--- START ---
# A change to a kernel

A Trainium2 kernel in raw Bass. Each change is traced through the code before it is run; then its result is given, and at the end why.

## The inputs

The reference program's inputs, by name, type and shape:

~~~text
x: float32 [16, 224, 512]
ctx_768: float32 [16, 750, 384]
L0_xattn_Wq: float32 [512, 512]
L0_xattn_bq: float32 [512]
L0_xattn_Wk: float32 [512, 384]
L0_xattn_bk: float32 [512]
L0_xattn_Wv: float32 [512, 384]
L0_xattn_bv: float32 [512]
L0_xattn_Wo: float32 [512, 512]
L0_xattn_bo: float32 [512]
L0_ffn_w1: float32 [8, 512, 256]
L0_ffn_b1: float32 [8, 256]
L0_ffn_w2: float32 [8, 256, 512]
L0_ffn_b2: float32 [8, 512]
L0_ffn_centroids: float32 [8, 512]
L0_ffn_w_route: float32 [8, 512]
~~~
--- END ---
EXERCISE PROMPT »
Every line in the data that holds the string "change" should be returned.

ANSWER TO THE EXERCISE »
# A change to a kernel
A Trainium2 kernel in raw Bass. Each change is traced through the code before it is run; then its result is given, and at the end why.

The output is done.